The reduction of debt in the eurozone ahead of stage 4 – the harmonization of debt issuance calendars – are likely timed to coincide with structural change in the international system and to consolidate the movement of the EU towards a tightly integrated fiscal-military actor. That is it implies a theory of change in the polarity of the international system linked to state-building processes in Europe.
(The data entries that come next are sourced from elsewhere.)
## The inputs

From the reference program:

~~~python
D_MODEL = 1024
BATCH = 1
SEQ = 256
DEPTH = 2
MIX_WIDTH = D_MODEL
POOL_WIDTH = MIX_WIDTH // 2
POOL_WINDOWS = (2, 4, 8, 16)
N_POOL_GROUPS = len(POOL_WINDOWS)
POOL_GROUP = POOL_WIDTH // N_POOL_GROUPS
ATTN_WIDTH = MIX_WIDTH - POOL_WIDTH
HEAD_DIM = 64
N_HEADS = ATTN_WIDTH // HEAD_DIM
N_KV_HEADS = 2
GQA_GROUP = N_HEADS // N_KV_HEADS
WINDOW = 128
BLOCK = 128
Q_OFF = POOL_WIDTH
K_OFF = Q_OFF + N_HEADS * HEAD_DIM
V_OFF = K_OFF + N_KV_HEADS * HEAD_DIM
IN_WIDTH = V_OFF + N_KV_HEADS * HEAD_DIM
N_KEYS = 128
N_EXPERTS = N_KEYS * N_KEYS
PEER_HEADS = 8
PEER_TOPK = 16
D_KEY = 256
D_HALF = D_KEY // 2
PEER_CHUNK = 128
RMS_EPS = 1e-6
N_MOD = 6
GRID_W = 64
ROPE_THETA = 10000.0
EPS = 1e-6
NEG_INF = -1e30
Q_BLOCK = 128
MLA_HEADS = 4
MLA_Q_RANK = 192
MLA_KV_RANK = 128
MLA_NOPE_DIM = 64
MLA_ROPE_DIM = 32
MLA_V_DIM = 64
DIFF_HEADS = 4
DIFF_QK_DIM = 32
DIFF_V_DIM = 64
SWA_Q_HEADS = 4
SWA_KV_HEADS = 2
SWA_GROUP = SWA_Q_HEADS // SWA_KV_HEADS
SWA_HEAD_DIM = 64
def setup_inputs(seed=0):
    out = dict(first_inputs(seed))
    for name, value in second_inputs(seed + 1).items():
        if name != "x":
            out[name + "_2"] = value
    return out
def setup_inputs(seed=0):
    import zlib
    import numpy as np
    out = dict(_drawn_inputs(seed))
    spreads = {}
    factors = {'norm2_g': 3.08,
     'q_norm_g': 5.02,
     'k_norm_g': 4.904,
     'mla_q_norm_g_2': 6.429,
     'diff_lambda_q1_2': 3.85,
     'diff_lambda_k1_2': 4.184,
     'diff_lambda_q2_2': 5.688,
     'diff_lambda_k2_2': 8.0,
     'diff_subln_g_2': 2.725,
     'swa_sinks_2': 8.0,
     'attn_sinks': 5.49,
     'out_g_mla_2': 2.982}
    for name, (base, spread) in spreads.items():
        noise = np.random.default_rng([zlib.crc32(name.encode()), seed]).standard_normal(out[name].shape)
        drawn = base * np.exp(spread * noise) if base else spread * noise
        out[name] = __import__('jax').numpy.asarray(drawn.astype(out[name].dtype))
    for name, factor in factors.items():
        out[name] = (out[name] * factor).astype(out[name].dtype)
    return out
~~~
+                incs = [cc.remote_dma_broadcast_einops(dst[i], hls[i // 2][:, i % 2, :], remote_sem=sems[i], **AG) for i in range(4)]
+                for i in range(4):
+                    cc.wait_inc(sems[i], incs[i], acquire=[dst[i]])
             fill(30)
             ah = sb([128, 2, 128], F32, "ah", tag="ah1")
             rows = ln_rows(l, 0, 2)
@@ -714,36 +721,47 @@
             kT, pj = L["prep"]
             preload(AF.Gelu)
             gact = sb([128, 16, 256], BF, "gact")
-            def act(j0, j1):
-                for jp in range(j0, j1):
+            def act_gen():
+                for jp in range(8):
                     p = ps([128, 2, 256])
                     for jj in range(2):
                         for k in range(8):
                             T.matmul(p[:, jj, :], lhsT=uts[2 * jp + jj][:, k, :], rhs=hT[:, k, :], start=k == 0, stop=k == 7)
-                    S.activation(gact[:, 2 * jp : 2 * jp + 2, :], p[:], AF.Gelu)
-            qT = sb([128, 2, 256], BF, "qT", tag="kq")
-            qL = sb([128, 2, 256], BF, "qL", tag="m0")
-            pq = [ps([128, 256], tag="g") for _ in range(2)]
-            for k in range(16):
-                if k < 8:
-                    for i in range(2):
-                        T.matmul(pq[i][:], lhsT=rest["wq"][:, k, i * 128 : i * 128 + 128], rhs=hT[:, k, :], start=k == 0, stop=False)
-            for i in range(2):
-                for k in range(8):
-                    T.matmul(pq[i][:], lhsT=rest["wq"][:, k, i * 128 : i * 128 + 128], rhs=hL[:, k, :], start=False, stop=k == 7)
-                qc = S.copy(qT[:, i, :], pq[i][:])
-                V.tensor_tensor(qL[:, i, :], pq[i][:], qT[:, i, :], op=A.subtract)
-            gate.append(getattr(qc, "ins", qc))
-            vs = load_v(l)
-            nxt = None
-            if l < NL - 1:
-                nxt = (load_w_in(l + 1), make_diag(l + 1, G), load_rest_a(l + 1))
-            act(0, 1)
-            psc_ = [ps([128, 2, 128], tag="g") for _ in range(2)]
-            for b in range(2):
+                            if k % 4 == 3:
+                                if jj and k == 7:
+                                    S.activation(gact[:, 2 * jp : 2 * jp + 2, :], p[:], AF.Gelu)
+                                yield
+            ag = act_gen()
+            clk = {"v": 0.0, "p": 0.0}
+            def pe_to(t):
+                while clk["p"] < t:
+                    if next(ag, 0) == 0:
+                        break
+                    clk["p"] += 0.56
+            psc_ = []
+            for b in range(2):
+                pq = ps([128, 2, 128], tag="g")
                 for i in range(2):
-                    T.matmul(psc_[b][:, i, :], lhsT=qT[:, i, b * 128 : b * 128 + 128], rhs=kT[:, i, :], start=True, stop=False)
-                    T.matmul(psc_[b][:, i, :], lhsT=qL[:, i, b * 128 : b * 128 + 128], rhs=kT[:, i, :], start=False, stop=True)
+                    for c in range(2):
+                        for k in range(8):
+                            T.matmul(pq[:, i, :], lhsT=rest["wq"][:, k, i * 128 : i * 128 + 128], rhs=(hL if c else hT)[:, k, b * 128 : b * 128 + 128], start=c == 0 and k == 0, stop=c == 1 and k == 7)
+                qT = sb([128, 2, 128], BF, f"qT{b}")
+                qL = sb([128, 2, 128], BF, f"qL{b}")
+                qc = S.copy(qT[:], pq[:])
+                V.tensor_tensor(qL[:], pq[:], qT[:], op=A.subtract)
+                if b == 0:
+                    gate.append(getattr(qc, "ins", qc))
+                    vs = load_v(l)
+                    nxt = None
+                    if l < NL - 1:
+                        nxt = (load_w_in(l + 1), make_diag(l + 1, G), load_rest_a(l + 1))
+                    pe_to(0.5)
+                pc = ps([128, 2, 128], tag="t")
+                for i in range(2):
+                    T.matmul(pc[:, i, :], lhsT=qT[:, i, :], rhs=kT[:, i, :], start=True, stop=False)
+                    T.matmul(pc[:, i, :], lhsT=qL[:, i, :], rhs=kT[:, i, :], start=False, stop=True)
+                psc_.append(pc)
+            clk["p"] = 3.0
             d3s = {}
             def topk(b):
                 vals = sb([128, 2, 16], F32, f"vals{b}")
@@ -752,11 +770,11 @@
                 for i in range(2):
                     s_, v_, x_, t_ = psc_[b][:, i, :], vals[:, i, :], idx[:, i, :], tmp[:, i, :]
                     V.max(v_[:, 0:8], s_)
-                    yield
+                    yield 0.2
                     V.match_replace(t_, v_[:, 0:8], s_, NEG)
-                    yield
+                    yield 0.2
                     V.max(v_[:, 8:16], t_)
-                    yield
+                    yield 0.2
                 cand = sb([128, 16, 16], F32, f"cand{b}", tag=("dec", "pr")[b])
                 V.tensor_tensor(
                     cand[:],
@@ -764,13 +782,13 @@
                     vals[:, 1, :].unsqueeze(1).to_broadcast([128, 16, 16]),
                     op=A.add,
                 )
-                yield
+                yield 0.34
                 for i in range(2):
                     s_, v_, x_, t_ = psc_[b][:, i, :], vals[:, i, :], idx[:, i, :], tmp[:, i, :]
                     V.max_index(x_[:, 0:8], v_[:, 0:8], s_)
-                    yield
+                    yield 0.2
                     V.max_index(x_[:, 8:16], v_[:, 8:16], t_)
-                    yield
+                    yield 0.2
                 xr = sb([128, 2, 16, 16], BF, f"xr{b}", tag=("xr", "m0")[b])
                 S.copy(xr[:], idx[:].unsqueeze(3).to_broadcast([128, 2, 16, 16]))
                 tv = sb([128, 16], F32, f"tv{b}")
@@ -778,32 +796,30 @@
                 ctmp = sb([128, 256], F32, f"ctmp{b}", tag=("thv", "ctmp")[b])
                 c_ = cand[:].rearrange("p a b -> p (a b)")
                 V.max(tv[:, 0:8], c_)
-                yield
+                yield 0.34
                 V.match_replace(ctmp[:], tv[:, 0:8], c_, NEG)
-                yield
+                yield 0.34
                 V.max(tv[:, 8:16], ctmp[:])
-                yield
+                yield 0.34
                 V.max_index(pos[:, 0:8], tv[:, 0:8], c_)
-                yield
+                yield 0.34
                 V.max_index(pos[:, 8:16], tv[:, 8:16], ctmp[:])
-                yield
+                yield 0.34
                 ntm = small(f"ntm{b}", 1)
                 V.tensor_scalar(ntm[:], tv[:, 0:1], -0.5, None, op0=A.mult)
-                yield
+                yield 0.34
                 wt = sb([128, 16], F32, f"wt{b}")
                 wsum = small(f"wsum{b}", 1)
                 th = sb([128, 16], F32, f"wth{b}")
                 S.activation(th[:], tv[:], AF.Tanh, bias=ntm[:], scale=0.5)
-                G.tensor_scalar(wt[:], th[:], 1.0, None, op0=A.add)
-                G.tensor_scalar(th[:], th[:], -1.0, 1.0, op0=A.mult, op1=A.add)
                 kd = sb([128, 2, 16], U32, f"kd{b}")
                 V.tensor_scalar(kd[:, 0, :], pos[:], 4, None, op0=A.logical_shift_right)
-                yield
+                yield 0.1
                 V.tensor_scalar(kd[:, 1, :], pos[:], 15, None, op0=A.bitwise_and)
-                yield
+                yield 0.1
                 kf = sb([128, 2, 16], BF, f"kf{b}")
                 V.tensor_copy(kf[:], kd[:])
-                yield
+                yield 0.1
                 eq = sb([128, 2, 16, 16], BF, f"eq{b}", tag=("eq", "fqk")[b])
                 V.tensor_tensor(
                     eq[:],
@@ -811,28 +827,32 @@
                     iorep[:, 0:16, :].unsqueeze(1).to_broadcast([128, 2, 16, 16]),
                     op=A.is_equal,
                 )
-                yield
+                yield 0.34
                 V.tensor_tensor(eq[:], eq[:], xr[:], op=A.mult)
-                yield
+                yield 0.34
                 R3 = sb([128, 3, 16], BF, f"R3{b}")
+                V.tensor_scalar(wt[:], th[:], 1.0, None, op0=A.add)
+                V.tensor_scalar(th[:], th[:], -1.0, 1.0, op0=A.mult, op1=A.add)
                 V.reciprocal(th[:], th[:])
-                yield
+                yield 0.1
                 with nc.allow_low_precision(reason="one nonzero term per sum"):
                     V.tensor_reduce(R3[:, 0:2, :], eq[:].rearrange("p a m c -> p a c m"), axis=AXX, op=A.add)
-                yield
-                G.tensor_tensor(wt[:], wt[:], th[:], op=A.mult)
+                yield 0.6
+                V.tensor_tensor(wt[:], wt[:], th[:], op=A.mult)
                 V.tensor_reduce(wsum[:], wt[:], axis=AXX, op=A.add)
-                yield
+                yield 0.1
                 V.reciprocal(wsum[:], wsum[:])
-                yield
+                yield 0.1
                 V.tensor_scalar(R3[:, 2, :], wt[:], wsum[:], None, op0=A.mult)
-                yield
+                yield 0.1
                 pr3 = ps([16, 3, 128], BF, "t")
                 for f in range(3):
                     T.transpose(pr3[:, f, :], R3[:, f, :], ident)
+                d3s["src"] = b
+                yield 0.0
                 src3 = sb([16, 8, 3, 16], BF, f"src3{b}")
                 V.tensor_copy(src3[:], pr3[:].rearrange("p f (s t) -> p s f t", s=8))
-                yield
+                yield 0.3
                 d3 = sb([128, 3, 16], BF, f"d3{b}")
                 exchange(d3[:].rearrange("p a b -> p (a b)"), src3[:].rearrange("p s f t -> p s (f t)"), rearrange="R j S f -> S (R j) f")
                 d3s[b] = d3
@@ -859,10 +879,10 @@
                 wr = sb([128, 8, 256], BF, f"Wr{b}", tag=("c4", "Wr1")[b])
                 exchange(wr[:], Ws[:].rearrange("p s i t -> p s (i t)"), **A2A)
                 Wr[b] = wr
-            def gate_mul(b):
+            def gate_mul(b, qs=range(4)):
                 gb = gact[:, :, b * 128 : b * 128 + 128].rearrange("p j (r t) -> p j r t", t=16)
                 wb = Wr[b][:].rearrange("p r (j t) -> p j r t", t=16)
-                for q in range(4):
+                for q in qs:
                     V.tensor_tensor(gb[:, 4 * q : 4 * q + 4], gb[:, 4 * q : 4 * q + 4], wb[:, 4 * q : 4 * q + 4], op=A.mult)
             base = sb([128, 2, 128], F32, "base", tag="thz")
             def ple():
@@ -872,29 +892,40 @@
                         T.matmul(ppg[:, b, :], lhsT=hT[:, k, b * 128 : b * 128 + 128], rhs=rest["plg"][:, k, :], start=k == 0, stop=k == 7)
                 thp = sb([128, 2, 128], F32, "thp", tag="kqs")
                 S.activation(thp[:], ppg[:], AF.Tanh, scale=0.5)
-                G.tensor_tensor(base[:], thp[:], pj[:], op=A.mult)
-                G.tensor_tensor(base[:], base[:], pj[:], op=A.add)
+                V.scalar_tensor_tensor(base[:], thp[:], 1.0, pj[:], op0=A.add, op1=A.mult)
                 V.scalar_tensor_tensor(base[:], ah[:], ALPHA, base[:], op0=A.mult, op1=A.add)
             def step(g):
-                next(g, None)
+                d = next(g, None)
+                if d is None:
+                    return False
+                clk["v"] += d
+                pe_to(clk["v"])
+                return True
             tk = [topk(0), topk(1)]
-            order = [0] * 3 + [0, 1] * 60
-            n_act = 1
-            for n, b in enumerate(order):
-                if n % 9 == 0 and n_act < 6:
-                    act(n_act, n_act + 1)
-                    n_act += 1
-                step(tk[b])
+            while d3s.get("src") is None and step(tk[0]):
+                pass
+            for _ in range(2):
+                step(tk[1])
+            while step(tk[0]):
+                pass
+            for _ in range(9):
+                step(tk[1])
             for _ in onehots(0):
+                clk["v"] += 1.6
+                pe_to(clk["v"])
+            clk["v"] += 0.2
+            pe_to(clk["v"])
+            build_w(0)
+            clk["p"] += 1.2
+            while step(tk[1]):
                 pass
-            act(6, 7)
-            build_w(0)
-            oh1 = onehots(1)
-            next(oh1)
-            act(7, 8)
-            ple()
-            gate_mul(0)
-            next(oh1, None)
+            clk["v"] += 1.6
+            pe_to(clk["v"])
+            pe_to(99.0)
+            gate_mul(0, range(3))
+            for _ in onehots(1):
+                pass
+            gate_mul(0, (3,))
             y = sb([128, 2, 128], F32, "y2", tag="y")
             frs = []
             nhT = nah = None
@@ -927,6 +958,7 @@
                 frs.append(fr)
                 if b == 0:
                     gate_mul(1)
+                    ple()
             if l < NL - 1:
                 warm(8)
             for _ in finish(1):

Given views are converging on the finalité politique of the Eu integration project and Professor Cohen’s piece has been out now for 17 years, it follows it is presupposed by the prolongation of the Franco-German tandem’s sway over high politics in the European Union. This, by far, doesn’t imply the Eu institutions should not try and even out differences and should nor report to duty when called on or when into the mood for co-creation of the remunarated version, bien-sur.,-

For some time, the ECB has been clamoring for advancing the capital market union given  its concern for balance sheet recession following the debt crisis, the return to growth in the European economy and the interest in promoting the EU’s open strategic autonomy.

This signals a need for how to tie in a debt reduction strategy during UVLII and how to proceed on the different stages of BJC’s rocket towards 2030. At this point, France and Germany has decided to move forward on harmonization of the debt issuance calendars in the Eurozone, only.

Clearly, there is a need for consultations with Professor Cohen on what he had in mind, how to strengthen tax governance in EU and the Member States,  the purposes an EU tax could be used for based on pilot projects within budget and time likely at regional level, and the format of and content of the legislative framework underpinning the Eurozone debt reduction strategy in the run-up to 2030.

Two possibilities:

The institutional track: The ECB’s preference for preventing balance sheet recession and promoting the EU’s open strategic actor-hood is sized for conducting a review of the Capital Markets Union Action Plan. Parallel to this, an administrative reorganization is undertaken in EEAS, whereby the SP Unit on strategies, an SP-Unit on thematic issues, and action plans in the Eu delegation are implemented, while the EU Commission publicizes a strategy for debt reduction in the €urozone.

The Berlin-Brussels-Paris Track: A strategy on debt reduction in the €urozone will be published to coincide with consensus on implementing the CMU Action Plan on outstanding issues following EP elections in conjunction with the Draghi report on competitiveness.